An article I wrote for Marketing Magazine reviewing The Australian Direct Marketing Association Forum 2010.
Transcription:
ADMA Forum 2010.
http://bit.ly/admaf
The Marketing industry is in transition! That was the clear message at this year’s ADMA Forum at the Sydney Convention & Exhibition Centre.
“ADMA 2010 had emphasis on the ability to master multi-channel campaigns” , Rob Edwards – CEO ADMA
As the Social Media Manager for the event I was lucky enough to have a bird’s eye view as local and international visitors shared a similar theme.
A great line-up of speakers offered a wide-range of experienced and newer talents. Tim Suther (CMO – ACXIOM), Stan Rapp, Olivier Blanchard (BrandBuilder), Meaghan Burdick (Obama For America Marketing Director) led the overseas contingent while locally we were ably represented by agency experts including Jeff Richardson from The Online Circle Group, Iain McDonald from Razorfish, and Jeremy Perrot from McCann WorldGroup, and clients with real life experience including Cadbury’s Roger Sharp, Karen Ganschow from Telstra, Ed Falconiform Myer and Daniel Roberts from Woolworths .
Networking was guaranteed with the 2010 event having its biggest delegate numbers ever. 400 people attended the first day’s keynote address and more came in later.

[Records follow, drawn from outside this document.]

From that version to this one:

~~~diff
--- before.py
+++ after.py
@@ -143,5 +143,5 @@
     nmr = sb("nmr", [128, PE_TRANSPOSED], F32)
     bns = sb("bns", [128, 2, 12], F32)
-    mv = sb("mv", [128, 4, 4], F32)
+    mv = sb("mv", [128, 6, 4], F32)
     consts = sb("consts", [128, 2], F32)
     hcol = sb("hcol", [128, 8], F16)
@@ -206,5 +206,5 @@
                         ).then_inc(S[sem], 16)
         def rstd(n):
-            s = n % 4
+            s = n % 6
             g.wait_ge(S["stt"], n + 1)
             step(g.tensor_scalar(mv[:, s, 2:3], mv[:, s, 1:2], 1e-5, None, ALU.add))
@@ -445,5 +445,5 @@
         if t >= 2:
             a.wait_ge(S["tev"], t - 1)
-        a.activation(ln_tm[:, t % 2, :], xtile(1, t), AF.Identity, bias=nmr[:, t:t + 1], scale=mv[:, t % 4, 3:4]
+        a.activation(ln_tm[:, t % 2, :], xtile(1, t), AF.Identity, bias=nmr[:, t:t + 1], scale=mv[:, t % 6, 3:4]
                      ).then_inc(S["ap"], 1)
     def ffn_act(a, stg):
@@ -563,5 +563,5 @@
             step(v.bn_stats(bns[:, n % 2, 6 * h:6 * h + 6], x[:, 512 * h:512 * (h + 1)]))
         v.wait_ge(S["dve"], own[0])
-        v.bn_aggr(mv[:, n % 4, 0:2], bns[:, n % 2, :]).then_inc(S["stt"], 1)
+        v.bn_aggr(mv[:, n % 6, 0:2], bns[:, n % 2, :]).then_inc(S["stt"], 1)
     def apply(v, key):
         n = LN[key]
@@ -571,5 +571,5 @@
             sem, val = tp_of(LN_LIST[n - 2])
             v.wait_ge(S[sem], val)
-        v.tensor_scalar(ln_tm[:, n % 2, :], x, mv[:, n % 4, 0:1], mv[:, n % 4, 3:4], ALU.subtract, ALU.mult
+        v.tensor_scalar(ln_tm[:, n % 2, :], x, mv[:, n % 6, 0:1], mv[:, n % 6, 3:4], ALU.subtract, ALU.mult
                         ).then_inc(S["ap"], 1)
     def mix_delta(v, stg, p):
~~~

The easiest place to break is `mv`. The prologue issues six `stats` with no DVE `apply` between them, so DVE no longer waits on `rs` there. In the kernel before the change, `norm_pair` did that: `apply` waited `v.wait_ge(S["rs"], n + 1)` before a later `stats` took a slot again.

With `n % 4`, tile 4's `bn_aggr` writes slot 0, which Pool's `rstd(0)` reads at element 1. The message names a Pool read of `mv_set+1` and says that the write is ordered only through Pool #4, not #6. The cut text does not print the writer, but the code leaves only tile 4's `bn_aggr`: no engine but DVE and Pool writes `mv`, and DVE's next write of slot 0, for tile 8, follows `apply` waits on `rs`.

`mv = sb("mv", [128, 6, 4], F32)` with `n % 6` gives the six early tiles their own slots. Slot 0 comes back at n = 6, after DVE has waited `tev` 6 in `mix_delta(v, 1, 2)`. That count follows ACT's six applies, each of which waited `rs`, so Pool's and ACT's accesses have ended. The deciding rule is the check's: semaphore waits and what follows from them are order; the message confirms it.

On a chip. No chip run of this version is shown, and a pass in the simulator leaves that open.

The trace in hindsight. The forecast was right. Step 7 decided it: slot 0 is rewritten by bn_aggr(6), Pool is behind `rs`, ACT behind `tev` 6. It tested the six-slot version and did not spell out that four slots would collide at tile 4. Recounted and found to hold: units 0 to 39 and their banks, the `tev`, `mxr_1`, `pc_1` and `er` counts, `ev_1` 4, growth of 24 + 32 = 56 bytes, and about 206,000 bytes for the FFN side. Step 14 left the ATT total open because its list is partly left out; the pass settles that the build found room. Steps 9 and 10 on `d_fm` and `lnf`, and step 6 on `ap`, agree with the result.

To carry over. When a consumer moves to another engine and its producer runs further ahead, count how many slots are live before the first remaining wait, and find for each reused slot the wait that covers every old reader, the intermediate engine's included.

A broad range of exhibitors from a wide variety of business and technology providers showed they understand the challenges of the transition required and are committed to making their offering as detailed and comprehensive as possible.
Lesson #1 from the ADMA Forum 2010 – Multi-Channel campaigns are becoming increasingly vital for companies determined to grow.
- Tim Suther-CMO of Axciom on his presentation (one of my favourites) Hope is not a strategy, “Not too long ago 80% of CEO’s said they deliver a superior customer experience. 8% of customer’s agreed…May I suggest a change may be necessary.”
- Roger Sharp from Cadbury and Jeff Richardson from The Online Circle went into detail outlining a crisis Cadbury went through in 2009 where consumers voiced their cause online against the brand. This forced the company to embrace the online environment with The Online Circle creating a very detailed strategy to listen and work with the online influencers to solve the problem.
Lesson #2 from the ADMA Forum 2010 – Understand multi-dimensional insights.
- Changing consumer behaviour starts with changing yours. You cannot predict the future but you can use your data, analytics information and website behaviour to help shape your Marketing Strategy.
- “One method is not ‘the only’ method any more. Take advantage of all of the direct marketing and social media tools that are available to speak to your customers today. We did and we elected the U.S. president” Meaghan Burdik – Direct Marketing Director, Obama for America.
- The advice on the floor was: Build intuitive, dynamic, multi-channel campaigns to engage customers on a personal level. Engaging with customers in a two-way dialogue, connecting online and offline channels within an analytics framework and fully recognising the value of each individual customer is the way of the future.
· “Social Media means data. All actions leave a trail and you can use this data for research and strategy. It should be treated like any other Marketing Communications opportunity: with One Strategy, not 100 tactics”. Jeff Richardson, CEO The Online Circle.
· “Monitor cross channels and avoid channel conflicts” Daniel Roberts – Head of Online Woolworth.
A strong message from the speakers was the need to marry research, on handoff line, with database analysis to define an holistic understand of your target. At some point during the conference someone told me “Better to have a simple analysis that delivers insight than complex analysis that delivers confusion”.
Lesson #3 from the ADMA Forum 2010: Make sure off-line and on-line communications are aligned. Your brand and key messages should be consistent across the spectrum of channels available. Know your market, learn which mixed channel customers respond best and provide premium results. (thanks to Graham Plant from Pacific Digital).
And then came the subject of ROI and the measurement of impact of online into offline conversions
- Olivier Blanchard (@thebrandbuilder), Christian Bartens (Datalicious) and Karen Ganschow (Telstra) nailed the topic, delivering great presentations about the real tangibility of measuring financial ROI and the impact of online into offline activity. Very impressive, real and informative.
Mr Blanchard “to effectively measure the impact of social media, companies need to blend three things: social media measurement, analytics and a business metric. Where most companies fail is they don’t add that third component.
Through my eyes – it was good to see most companies and agencies measuring social media with criteria such as how often people click on ads, likes and followers those numbers are still the Internet currency. However it was disappointing that they failed to include harder business metrics to truly measure the impact on the bottom line.
Far from being a theoretical discussion, the ADMA Forum 2010 was a forum to discuss the change in consumer behaviour and the dangerous approach of considering your communications in silos being driven by tactics and channels rather than insights and strategy. Well worth being there.